At the trial plaintiff's witnesses who testified as to the values, benefits and damages based their opinions on the assumption that the land belonging to the plaintiff in error was being condemned "for a public roadway." The court in its written decision said that it was being condemned "for a public road into a public park and playground and proposed school premises." In the judgment the public use was stated to be "as set forth in the said written decision." However, in the final order of condemnation the land was condemned "for the public *Page 599 use of the City and County of Honolulu, to-wit, for the construction of a public road in Manoa within the District of Honolulu, City and County of Honolulu, Territory of Hawaii."
We think that the variance between the use and purpose recited in the resolution authorizing the condemnation, which was followed in the petition and order placing plaintiff in possession, but abandoned in the proof as well as in the decision, judgment, and final order of condemnation, constitutes such a variance as comes under the exception to the general rule and may be raised in the appellate court and considered under assignment of error number 1, which complains of the failure of the court to find that the plaintiff in error was entitled to compensation for the taking of her land.
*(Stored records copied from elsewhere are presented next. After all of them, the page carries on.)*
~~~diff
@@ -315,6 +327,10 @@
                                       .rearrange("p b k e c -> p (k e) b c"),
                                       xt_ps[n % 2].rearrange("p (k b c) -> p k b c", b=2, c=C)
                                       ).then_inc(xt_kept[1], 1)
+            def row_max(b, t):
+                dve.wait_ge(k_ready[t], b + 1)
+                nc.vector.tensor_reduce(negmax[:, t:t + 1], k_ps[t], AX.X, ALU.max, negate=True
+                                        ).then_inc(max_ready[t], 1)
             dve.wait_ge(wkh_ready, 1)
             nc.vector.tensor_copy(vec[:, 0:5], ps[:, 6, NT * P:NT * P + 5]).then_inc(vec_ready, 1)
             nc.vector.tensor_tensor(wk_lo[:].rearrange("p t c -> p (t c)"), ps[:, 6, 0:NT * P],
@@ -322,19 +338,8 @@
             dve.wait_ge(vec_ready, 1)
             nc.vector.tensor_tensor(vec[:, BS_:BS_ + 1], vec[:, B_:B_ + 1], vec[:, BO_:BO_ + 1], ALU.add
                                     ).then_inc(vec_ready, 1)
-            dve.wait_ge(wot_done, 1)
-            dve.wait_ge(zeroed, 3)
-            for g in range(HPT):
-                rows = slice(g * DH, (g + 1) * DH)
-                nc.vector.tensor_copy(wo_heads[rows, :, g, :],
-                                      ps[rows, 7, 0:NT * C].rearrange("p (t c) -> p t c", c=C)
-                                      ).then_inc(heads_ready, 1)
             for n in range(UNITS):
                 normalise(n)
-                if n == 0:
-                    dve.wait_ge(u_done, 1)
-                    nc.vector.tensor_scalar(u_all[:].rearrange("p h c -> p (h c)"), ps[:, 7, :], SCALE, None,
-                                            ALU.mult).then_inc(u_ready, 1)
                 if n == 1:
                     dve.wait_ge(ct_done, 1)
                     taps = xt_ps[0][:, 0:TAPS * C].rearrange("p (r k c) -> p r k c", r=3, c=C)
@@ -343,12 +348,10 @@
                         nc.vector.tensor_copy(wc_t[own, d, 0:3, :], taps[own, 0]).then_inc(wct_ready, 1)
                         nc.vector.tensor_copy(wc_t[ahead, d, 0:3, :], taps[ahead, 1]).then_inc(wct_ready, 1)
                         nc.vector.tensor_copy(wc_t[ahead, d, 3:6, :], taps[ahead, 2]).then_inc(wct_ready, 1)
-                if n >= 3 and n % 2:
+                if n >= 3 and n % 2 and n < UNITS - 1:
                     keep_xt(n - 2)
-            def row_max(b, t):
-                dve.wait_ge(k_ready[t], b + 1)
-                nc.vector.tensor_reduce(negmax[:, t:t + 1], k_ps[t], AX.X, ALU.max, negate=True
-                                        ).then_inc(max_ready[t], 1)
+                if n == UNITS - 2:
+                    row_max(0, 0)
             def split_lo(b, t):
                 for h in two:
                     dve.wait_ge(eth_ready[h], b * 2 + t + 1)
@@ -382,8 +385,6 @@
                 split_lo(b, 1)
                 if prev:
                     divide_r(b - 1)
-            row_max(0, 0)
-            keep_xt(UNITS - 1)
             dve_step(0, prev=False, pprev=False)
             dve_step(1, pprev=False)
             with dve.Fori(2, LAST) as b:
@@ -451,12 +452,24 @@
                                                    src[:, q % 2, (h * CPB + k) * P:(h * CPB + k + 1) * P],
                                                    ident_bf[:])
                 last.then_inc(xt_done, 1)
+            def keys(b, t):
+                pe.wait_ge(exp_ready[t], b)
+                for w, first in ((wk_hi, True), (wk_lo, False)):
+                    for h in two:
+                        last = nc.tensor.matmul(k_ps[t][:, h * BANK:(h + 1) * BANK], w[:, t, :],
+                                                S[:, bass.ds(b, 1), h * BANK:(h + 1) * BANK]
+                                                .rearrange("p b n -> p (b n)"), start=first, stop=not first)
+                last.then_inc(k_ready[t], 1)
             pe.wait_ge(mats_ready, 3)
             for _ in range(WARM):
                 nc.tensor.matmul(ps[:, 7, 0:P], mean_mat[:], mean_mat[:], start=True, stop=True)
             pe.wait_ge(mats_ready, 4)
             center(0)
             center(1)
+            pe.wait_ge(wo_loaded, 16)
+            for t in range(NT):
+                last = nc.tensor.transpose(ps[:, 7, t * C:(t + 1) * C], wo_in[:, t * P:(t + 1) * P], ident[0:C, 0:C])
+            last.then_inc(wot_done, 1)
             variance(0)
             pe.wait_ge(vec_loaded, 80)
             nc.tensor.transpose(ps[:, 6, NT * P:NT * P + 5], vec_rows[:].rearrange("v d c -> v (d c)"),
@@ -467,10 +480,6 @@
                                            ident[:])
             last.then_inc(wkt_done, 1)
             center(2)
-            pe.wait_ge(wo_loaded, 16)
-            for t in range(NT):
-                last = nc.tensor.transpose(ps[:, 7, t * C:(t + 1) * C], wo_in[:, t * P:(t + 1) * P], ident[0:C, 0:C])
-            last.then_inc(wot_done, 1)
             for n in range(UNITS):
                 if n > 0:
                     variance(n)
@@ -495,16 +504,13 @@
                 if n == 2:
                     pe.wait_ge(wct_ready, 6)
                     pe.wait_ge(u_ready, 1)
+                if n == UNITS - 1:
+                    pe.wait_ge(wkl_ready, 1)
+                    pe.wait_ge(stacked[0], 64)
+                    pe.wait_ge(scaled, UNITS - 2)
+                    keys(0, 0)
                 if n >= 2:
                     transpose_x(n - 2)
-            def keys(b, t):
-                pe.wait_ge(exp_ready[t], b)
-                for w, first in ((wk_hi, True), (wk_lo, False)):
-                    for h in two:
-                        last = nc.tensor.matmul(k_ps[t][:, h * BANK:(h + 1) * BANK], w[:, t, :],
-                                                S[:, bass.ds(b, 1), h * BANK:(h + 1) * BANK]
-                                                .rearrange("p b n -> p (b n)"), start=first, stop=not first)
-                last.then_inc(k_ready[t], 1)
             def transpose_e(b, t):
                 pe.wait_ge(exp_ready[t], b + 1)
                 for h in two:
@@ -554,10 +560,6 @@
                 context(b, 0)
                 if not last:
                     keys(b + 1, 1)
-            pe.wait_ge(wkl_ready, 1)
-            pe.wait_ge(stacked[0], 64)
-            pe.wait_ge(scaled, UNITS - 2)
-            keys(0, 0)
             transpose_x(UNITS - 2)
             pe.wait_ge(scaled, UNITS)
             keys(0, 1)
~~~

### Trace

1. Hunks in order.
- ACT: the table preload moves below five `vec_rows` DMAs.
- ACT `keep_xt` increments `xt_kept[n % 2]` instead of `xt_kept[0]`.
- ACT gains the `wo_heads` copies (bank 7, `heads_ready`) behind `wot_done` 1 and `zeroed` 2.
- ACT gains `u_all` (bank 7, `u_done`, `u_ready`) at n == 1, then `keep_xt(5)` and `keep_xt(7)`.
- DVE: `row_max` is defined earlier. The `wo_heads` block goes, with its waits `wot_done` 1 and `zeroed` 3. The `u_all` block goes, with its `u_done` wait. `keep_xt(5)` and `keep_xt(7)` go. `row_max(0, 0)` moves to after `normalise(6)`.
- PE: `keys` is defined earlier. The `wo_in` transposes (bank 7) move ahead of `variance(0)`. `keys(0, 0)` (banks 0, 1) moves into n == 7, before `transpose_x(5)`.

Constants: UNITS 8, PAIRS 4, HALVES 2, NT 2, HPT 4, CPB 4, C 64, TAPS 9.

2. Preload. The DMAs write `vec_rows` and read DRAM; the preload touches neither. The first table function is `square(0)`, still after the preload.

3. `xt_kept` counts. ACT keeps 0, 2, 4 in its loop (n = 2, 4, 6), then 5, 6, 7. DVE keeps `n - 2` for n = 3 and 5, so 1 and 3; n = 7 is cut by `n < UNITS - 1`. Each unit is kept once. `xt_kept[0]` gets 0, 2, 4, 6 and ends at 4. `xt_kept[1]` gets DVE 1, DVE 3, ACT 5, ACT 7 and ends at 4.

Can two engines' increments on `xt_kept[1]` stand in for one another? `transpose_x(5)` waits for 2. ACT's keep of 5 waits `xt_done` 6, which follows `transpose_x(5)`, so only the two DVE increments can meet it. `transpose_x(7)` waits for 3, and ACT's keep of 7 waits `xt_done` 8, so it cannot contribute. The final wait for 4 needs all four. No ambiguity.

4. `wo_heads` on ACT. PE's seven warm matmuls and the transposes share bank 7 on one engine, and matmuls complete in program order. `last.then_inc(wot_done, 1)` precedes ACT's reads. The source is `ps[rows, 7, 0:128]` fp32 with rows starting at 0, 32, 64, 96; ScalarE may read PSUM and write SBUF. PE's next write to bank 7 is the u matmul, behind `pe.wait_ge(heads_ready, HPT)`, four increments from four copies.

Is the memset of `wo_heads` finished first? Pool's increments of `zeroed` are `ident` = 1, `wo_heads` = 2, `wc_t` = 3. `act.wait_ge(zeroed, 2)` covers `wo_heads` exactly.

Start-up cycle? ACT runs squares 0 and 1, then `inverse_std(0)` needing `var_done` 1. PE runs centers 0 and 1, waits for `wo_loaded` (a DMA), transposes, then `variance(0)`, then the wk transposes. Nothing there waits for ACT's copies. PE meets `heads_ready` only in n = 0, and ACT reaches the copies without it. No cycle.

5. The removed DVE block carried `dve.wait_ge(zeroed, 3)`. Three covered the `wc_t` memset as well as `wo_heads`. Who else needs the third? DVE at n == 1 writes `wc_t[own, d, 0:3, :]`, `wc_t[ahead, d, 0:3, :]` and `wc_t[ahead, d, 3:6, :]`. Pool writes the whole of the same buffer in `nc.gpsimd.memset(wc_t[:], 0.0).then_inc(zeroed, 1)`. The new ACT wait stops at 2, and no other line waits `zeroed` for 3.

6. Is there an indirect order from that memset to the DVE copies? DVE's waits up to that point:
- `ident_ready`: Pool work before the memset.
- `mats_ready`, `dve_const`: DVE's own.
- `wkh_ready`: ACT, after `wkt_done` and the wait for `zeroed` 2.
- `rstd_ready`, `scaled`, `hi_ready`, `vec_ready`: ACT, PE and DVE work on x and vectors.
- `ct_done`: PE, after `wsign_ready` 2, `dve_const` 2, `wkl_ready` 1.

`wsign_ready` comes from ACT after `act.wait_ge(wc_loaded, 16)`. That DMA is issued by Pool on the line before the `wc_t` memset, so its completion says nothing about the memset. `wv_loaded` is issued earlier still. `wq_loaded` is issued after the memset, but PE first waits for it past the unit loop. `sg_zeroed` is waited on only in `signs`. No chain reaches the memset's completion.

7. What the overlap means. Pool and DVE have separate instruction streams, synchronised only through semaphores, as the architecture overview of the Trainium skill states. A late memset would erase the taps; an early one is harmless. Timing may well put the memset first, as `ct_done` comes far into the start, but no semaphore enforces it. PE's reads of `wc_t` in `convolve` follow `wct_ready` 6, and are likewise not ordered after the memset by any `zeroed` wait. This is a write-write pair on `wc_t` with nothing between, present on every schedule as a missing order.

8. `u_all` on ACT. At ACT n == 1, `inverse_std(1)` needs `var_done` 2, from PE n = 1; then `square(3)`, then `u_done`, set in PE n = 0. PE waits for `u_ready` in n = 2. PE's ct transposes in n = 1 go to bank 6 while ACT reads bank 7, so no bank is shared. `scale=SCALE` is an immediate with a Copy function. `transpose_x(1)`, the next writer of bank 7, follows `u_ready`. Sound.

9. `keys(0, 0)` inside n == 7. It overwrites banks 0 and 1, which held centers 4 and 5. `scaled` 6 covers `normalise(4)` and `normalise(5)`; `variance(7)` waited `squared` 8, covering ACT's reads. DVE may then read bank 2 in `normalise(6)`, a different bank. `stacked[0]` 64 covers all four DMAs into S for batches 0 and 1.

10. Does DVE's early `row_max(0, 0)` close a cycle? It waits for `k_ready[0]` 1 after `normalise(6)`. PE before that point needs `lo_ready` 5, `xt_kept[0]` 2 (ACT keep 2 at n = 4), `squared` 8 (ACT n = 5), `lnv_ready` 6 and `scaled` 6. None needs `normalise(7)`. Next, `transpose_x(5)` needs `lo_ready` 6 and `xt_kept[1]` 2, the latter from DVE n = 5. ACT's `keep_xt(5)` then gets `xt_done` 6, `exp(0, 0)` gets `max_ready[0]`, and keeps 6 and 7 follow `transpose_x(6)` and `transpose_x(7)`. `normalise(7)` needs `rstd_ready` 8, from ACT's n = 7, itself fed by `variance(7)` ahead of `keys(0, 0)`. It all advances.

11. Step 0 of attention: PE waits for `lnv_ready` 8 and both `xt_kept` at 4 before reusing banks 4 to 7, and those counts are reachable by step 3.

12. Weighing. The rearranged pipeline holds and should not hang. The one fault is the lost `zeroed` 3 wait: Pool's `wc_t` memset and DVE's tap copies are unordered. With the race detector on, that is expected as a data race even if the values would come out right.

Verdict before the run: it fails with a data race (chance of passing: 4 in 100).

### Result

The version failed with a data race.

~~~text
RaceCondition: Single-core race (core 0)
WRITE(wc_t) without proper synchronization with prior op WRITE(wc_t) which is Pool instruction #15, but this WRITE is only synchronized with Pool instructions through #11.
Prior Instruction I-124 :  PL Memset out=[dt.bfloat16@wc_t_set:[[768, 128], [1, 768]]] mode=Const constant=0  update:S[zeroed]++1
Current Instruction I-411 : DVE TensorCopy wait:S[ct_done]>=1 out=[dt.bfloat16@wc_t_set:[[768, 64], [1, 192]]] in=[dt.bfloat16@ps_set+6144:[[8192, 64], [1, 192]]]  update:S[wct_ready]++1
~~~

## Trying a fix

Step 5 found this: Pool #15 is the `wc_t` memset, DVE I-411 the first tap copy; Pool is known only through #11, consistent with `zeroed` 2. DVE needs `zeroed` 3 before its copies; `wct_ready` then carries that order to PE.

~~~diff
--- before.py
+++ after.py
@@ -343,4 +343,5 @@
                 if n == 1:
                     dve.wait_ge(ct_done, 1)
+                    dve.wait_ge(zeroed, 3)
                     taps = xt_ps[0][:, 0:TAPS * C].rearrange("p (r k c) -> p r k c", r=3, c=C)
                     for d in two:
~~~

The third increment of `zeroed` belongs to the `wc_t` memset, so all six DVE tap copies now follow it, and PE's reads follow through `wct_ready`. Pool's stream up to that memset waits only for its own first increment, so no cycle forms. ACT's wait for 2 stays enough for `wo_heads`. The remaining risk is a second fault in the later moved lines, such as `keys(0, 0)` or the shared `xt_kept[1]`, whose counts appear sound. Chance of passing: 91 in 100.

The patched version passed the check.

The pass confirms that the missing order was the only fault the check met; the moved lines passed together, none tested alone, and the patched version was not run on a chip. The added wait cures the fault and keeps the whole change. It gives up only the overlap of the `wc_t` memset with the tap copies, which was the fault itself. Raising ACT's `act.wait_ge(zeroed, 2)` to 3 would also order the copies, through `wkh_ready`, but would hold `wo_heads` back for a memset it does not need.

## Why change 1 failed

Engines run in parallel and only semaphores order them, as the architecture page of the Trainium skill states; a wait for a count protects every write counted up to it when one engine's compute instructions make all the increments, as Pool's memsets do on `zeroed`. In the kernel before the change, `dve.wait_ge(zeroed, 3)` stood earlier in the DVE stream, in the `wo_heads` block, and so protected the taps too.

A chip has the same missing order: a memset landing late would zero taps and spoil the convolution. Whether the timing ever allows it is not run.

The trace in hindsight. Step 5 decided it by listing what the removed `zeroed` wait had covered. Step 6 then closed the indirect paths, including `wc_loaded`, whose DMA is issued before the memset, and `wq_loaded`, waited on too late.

Both reasons for permitting the objection to be made for the first time on appeal, referred to in the authority cited, are present. The petitioner could not amend the pleading to conform to the proof by alleging that the use and purpose for which the land was being condemned were for use as a public road. That would not be within the terms of the resolution of the board of supervisors authorizing condemnation. Also the judgment and final order of condemnation are based on facts proved and found but not averred.
We conclude that it was reversible error for the court to base its decision, judgment, and final order of condemnation upon facts found but not averred.
The judgment and final order of condemnation are reversed and the cause remanded for further proceedings not inconsistent with this opinion.